DIRECTIONS FOR THIS TASK ->
Below are the records; copy each line in which "increments" occurs.

BEGIN

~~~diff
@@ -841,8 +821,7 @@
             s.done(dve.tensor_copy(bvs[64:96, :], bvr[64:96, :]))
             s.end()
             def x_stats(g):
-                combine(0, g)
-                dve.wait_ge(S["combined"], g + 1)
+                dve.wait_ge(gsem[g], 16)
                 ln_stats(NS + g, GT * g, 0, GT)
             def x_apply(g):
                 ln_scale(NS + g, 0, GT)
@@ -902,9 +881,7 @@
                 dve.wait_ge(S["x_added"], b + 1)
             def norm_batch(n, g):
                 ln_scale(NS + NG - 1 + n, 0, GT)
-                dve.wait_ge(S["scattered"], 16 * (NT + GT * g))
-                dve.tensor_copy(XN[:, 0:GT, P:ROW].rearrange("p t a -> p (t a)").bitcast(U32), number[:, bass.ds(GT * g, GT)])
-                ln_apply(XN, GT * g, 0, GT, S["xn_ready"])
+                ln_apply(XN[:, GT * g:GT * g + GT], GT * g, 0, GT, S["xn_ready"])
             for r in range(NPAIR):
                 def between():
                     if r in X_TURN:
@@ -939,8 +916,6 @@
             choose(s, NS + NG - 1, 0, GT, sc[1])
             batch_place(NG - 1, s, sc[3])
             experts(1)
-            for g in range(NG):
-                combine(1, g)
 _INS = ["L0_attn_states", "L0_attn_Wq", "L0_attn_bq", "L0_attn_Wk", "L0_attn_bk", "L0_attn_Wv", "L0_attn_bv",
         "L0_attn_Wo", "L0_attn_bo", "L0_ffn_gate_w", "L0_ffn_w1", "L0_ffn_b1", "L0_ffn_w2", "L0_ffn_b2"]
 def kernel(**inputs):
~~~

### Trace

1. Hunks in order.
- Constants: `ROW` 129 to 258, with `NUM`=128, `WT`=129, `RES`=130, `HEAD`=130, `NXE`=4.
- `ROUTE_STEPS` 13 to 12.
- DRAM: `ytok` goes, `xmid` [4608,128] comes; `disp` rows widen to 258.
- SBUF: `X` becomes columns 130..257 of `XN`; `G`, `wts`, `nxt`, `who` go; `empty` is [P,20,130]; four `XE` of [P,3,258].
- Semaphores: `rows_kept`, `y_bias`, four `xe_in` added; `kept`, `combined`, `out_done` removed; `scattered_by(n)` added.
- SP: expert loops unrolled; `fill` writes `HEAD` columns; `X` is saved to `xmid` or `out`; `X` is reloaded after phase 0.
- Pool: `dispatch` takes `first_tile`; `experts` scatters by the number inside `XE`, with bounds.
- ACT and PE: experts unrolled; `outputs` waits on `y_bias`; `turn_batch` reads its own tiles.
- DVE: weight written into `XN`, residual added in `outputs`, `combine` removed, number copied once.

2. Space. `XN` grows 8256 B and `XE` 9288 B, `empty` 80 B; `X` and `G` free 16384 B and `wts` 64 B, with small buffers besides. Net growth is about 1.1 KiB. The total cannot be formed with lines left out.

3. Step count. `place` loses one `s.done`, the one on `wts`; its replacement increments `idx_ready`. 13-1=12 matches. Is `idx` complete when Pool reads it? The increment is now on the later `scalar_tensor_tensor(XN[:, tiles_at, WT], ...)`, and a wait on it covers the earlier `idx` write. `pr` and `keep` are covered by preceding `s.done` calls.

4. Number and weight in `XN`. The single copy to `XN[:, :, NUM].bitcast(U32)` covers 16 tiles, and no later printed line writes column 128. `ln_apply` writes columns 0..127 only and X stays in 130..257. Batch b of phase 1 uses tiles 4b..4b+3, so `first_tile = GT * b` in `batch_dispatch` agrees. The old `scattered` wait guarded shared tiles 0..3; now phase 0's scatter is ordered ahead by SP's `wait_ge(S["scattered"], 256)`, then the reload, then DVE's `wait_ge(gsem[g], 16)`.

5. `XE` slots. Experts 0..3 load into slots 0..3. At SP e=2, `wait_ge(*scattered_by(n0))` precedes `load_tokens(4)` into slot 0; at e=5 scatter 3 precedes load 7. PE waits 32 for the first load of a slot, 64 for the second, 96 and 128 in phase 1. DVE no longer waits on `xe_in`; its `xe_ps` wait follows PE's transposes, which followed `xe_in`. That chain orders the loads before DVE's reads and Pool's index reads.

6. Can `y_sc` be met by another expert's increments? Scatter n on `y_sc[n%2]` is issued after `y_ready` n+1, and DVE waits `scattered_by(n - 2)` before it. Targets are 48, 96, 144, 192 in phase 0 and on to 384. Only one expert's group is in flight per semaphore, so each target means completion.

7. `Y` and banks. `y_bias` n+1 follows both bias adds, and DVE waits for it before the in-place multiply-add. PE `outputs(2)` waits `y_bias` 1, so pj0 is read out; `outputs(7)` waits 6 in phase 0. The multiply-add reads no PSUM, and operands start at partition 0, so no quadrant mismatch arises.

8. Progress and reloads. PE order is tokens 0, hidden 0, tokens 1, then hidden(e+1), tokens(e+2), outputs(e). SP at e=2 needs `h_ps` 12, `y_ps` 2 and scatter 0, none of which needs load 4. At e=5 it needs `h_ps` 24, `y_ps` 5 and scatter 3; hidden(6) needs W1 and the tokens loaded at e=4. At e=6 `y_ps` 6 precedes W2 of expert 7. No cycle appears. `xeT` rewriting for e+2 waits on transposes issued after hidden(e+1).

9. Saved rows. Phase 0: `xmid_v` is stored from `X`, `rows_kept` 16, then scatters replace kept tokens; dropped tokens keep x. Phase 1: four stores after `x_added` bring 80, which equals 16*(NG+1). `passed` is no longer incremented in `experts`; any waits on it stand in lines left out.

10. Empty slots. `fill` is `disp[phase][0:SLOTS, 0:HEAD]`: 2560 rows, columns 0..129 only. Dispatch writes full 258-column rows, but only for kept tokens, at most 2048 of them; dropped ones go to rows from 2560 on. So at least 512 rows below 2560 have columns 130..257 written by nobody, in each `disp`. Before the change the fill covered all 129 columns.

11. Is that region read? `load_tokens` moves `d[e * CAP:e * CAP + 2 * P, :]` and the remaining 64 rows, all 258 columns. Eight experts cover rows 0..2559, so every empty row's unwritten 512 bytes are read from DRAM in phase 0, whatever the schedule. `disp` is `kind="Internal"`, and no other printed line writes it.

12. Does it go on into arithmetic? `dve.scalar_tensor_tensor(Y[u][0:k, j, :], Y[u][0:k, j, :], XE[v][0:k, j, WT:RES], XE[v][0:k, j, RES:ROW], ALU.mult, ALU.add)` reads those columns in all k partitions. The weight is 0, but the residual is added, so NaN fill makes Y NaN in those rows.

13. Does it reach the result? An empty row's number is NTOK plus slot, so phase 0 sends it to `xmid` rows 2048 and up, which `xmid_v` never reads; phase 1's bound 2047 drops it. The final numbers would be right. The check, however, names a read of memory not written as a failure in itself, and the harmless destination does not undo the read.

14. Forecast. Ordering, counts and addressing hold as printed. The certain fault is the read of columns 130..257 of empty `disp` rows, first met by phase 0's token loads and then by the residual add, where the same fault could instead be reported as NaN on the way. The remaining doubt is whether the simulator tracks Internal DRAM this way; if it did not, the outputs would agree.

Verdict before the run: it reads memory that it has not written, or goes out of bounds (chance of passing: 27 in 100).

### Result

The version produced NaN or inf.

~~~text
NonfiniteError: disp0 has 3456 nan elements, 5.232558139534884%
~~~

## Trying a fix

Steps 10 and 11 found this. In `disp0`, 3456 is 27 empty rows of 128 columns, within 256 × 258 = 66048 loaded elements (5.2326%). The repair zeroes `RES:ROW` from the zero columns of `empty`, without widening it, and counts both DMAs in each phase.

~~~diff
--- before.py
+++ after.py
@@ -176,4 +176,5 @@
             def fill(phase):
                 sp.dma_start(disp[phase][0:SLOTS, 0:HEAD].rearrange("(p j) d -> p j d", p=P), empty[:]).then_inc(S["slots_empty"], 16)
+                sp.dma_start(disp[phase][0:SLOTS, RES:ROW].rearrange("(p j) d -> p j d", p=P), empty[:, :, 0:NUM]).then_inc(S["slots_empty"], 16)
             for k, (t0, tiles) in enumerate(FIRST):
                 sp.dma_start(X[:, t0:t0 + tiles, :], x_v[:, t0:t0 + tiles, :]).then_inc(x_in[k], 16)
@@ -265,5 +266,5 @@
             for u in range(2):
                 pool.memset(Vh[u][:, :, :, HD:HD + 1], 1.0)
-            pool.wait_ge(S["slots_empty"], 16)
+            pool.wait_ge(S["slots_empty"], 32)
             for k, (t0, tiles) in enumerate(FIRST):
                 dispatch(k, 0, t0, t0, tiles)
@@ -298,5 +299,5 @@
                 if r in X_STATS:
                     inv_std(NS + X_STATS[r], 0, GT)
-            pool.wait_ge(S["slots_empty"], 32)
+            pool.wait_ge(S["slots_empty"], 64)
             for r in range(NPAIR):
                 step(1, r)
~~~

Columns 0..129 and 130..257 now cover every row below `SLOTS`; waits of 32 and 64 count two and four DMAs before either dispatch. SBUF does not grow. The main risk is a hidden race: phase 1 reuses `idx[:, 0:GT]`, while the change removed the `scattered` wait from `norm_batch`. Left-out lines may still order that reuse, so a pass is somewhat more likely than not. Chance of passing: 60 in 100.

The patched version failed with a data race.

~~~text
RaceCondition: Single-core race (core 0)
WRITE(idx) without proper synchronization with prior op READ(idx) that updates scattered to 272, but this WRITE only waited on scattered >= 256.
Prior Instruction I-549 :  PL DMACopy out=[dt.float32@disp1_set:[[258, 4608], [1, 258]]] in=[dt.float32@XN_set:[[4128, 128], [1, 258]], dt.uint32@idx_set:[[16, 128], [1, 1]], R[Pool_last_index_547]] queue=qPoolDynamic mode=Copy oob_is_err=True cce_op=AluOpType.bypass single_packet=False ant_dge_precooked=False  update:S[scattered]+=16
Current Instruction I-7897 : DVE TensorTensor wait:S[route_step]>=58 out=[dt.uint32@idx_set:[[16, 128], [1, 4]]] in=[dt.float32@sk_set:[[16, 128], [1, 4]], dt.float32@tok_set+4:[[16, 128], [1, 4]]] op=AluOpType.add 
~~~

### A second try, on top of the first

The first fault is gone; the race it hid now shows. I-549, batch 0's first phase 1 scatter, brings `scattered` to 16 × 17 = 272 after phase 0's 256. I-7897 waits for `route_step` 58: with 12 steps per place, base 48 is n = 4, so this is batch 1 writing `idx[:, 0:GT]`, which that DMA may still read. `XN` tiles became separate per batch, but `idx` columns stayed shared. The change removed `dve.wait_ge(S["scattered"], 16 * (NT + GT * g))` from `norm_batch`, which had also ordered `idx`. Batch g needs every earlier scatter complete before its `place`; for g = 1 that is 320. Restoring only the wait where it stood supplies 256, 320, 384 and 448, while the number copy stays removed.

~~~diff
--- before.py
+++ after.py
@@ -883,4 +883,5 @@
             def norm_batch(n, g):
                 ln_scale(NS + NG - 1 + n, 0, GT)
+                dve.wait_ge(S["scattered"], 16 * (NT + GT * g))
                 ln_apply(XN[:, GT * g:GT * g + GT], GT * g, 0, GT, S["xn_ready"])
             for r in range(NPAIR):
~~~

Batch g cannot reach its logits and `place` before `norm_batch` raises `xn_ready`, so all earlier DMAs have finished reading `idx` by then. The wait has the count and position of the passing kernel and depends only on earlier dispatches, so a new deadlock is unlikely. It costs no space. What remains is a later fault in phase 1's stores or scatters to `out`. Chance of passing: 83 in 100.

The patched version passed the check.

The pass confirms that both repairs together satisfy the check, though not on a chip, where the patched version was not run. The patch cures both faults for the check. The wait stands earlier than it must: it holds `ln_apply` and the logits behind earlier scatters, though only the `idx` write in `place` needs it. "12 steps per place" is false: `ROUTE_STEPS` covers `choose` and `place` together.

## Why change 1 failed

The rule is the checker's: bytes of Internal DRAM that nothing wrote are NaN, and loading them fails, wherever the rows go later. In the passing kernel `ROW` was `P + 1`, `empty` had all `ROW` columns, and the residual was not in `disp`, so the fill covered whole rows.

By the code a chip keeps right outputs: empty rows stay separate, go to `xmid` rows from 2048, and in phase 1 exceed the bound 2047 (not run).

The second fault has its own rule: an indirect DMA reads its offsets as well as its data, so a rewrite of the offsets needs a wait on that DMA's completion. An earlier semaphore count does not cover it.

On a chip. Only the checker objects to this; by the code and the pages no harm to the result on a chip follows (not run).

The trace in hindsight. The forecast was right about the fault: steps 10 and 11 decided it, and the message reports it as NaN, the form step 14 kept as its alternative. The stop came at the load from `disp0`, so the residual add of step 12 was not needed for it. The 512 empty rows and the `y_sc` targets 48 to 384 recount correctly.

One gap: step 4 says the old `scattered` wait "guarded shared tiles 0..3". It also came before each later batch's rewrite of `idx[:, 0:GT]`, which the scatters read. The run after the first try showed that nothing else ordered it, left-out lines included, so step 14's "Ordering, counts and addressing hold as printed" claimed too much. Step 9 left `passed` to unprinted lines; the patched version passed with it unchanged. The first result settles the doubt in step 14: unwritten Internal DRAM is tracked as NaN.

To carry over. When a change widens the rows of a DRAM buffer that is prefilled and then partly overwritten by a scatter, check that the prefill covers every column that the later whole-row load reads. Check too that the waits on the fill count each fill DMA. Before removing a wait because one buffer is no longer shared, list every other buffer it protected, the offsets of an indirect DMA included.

END

RESPONSE TO THE TASK ->
3. Step count. `place` loses one `s.done`, the one on `wts`; its replacement increments `idx_ready`. 13-1=12 matches. Is `idx` complete when Pool reads it? The increment is now on the later `scalar_tensor_tensor(XN[:, tiles_at, WT], ...)`, and a wait on it covers the earlier `idx` write. `pr` and `keep` are covered by preceding `s.done` calls.
6. Can `y_sc` be met by another expert's increments? Scatter n on `y_sc[n%2]` is issued after `y_ready` n+1, and DVE waits `scattered_by(n - 2)` before it. Targets are 48, 96, 144, 192 in phase 0 and on to 384. Only one expert's group is in flight per semaphore, so each target means completion.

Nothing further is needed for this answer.